-- Opening Marker --

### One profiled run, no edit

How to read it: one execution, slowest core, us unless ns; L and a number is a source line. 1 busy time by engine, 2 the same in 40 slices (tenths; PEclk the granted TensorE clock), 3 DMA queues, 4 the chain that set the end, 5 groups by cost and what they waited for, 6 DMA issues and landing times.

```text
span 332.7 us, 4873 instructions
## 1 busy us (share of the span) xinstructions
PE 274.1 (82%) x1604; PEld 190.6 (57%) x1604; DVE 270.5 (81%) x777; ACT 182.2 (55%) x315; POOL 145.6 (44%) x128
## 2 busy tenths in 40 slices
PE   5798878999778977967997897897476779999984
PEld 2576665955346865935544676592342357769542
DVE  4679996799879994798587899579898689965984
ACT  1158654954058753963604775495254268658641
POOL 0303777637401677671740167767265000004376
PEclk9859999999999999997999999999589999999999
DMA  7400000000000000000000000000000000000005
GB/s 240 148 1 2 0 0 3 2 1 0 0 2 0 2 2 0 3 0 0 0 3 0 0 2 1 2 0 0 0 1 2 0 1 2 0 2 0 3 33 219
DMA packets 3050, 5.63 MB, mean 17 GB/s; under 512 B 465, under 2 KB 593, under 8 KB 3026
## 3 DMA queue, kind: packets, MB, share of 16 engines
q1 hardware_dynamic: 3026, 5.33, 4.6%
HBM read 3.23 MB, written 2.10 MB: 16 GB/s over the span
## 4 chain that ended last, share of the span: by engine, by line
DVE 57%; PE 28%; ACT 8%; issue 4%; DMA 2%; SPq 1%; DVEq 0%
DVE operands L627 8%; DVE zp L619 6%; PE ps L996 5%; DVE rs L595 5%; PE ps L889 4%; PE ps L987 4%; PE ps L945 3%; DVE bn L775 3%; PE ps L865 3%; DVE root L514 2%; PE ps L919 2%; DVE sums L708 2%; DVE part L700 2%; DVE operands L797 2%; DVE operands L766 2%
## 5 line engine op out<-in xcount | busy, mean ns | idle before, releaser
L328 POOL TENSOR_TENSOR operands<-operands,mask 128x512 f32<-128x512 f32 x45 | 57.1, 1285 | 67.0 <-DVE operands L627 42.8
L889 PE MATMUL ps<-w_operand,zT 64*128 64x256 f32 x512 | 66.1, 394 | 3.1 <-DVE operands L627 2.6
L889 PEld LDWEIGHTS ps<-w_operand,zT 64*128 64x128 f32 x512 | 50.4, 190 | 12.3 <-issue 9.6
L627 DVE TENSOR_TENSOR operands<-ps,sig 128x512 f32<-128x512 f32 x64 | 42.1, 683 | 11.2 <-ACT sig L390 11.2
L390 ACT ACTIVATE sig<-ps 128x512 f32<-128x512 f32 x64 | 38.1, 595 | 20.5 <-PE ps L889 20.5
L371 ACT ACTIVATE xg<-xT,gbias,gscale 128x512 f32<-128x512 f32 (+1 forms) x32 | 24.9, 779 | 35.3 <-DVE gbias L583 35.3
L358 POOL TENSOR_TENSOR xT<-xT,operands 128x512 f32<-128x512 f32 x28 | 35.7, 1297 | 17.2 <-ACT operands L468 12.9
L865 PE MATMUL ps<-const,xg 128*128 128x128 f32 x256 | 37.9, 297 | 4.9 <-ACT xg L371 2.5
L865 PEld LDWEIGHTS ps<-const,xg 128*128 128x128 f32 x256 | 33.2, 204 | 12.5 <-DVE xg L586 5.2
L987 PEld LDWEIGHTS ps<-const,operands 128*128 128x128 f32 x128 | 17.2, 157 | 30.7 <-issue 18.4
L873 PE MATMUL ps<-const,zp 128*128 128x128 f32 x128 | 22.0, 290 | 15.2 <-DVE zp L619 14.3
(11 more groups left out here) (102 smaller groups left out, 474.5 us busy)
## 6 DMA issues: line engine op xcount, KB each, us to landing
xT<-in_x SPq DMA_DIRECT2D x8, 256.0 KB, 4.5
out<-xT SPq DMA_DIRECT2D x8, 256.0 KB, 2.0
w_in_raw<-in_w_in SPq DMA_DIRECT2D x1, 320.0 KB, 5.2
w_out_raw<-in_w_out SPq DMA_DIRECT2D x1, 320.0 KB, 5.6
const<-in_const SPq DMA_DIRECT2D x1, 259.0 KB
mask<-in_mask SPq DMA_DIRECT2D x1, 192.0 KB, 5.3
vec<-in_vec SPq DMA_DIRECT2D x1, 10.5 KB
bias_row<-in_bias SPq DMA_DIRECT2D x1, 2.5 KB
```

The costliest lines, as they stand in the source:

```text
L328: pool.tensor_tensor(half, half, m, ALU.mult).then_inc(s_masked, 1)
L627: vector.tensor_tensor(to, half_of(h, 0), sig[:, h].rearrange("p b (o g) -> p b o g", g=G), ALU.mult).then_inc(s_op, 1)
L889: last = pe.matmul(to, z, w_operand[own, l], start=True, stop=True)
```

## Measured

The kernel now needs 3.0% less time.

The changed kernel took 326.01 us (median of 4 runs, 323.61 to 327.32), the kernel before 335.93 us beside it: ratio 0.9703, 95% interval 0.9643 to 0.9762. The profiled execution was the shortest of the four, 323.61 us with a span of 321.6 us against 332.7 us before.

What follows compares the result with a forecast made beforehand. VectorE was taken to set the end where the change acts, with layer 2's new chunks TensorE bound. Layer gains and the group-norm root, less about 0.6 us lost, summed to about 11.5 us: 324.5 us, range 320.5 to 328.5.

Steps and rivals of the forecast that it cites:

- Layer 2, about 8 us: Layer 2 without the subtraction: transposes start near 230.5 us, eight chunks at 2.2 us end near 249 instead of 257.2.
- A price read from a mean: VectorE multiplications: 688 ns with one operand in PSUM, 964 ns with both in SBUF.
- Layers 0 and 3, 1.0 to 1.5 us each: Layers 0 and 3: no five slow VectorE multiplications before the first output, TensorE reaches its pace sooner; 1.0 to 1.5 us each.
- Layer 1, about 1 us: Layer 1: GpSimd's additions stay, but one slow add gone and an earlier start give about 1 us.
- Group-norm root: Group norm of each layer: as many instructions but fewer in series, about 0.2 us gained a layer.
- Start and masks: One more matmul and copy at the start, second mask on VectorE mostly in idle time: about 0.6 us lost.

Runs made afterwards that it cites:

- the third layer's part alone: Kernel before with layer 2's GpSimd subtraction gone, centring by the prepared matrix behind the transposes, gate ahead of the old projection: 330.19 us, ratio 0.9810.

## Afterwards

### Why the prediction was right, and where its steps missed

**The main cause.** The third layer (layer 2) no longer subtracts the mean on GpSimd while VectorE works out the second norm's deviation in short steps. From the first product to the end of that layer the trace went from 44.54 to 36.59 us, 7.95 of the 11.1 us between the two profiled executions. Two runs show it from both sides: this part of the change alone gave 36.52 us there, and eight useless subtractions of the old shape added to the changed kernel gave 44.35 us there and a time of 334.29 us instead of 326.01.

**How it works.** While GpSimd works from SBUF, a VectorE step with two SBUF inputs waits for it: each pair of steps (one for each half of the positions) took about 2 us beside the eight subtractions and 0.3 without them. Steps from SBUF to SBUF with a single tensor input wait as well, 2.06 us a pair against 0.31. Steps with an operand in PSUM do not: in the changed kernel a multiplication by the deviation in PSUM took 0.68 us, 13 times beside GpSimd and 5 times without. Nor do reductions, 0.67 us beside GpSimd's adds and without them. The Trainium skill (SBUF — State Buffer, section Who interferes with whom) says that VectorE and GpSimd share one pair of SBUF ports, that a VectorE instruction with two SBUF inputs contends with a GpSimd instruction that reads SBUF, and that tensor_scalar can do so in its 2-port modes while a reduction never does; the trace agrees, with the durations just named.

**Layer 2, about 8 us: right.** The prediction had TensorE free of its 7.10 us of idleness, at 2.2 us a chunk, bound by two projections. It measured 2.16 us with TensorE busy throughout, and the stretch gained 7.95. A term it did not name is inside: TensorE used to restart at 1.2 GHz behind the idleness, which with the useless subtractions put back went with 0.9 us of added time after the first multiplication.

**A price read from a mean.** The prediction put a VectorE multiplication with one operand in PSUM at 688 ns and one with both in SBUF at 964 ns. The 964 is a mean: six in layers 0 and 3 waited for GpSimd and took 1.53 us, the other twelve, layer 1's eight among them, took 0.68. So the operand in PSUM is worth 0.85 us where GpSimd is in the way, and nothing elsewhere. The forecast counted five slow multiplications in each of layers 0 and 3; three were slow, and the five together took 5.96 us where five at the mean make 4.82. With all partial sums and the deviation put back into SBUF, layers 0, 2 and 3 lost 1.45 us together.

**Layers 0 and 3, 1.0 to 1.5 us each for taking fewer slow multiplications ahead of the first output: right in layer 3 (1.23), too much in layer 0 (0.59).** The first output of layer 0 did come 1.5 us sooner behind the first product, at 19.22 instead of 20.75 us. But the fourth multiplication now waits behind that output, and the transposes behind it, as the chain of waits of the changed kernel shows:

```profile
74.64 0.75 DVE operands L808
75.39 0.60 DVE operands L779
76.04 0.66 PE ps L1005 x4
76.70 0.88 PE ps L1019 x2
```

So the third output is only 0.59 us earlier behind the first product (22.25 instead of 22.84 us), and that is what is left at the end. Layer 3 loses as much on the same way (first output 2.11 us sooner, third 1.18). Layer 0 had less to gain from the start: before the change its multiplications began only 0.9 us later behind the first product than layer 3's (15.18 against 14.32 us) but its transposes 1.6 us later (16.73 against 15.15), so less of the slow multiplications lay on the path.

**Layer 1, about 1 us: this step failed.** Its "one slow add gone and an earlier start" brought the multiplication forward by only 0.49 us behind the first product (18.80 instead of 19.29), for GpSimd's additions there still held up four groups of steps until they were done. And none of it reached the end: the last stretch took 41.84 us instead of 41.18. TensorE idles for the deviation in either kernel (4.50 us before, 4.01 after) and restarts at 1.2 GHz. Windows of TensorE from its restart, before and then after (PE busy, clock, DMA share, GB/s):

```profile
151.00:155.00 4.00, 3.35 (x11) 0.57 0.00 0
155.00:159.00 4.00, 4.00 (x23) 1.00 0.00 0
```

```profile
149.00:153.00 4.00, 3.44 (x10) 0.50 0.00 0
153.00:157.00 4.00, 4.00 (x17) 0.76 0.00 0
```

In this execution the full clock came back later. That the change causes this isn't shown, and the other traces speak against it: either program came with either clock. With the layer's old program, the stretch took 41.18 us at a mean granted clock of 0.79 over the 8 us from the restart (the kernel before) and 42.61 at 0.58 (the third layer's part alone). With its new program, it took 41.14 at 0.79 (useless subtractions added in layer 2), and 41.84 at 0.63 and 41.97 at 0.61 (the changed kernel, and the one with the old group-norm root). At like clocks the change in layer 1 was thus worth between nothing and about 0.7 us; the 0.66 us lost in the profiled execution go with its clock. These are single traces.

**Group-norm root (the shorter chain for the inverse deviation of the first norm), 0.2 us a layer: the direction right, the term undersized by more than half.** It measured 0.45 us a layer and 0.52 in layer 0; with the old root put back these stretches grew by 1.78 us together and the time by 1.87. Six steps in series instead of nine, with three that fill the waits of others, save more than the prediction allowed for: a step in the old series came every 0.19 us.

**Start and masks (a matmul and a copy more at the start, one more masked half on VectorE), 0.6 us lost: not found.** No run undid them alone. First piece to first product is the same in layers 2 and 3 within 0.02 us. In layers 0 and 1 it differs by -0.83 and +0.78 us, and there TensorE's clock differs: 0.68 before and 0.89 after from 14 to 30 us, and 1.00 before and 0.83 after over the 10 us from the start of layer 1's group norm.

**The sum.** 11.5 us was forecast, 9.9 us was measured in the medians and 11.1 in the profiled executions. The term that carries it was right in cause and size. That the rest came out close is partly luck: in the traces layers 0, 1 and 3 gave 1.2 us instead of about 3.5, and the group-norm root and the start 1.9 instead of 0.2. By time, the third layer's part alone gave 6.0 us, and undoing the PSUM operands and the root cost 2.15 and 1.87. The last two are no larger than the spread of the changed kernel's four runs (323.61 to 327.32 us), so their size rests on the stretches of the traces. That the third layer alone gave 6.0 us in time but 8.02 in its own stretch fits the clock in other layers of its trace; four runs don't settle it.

-- Closing Marker --

WHAT IS REQUIRED: All lines from the one that holds "1's group norm." to the end of the entries above must be transcribed exactly, both ends included, and no others.

ANSWER FOR THE TASK:
**Start and masks (a matmul and a copy more at the start, one more masked half on VectorE), 0.6 us lost: not found.** No run undid them alone. First piece to first product is the same in layers 2 and 3 within 0.02 us. In layers 0 and 1 it differs by -0.83 and +0.78 us, and there TensorE's clock differs: 0.68 before and 0.89 after from 14 to 30 us, and 1.00 before and 0.83 after over the 10 us from the start of layer 1's group norm.

**The sum.** 11.5 us was forecast, 9.9 us was measured in the medians and 11.1 in the profiled executions. The term that carries it was right in cause and size. That the rest came out close is partly luck: in the traces layers 0, 1 and 3 gave 1.2 us instead of about 3.5, and the group-norm root and the start 1.9 instead of 0.2. By time, the third layer's part alone gave 6.0 us, and undoing the PSUM operands and the root cost 2.15 and 1.87. The last two are no larger than the spread of the changed kernel's four runs (323.61 to 327.32 us), so their size rests on the stretches of the traces. That the third layer alone gave 6.0 us in time but 8.02 in its own stretch fits the clock in other layers of its trace; four runs don't settle it.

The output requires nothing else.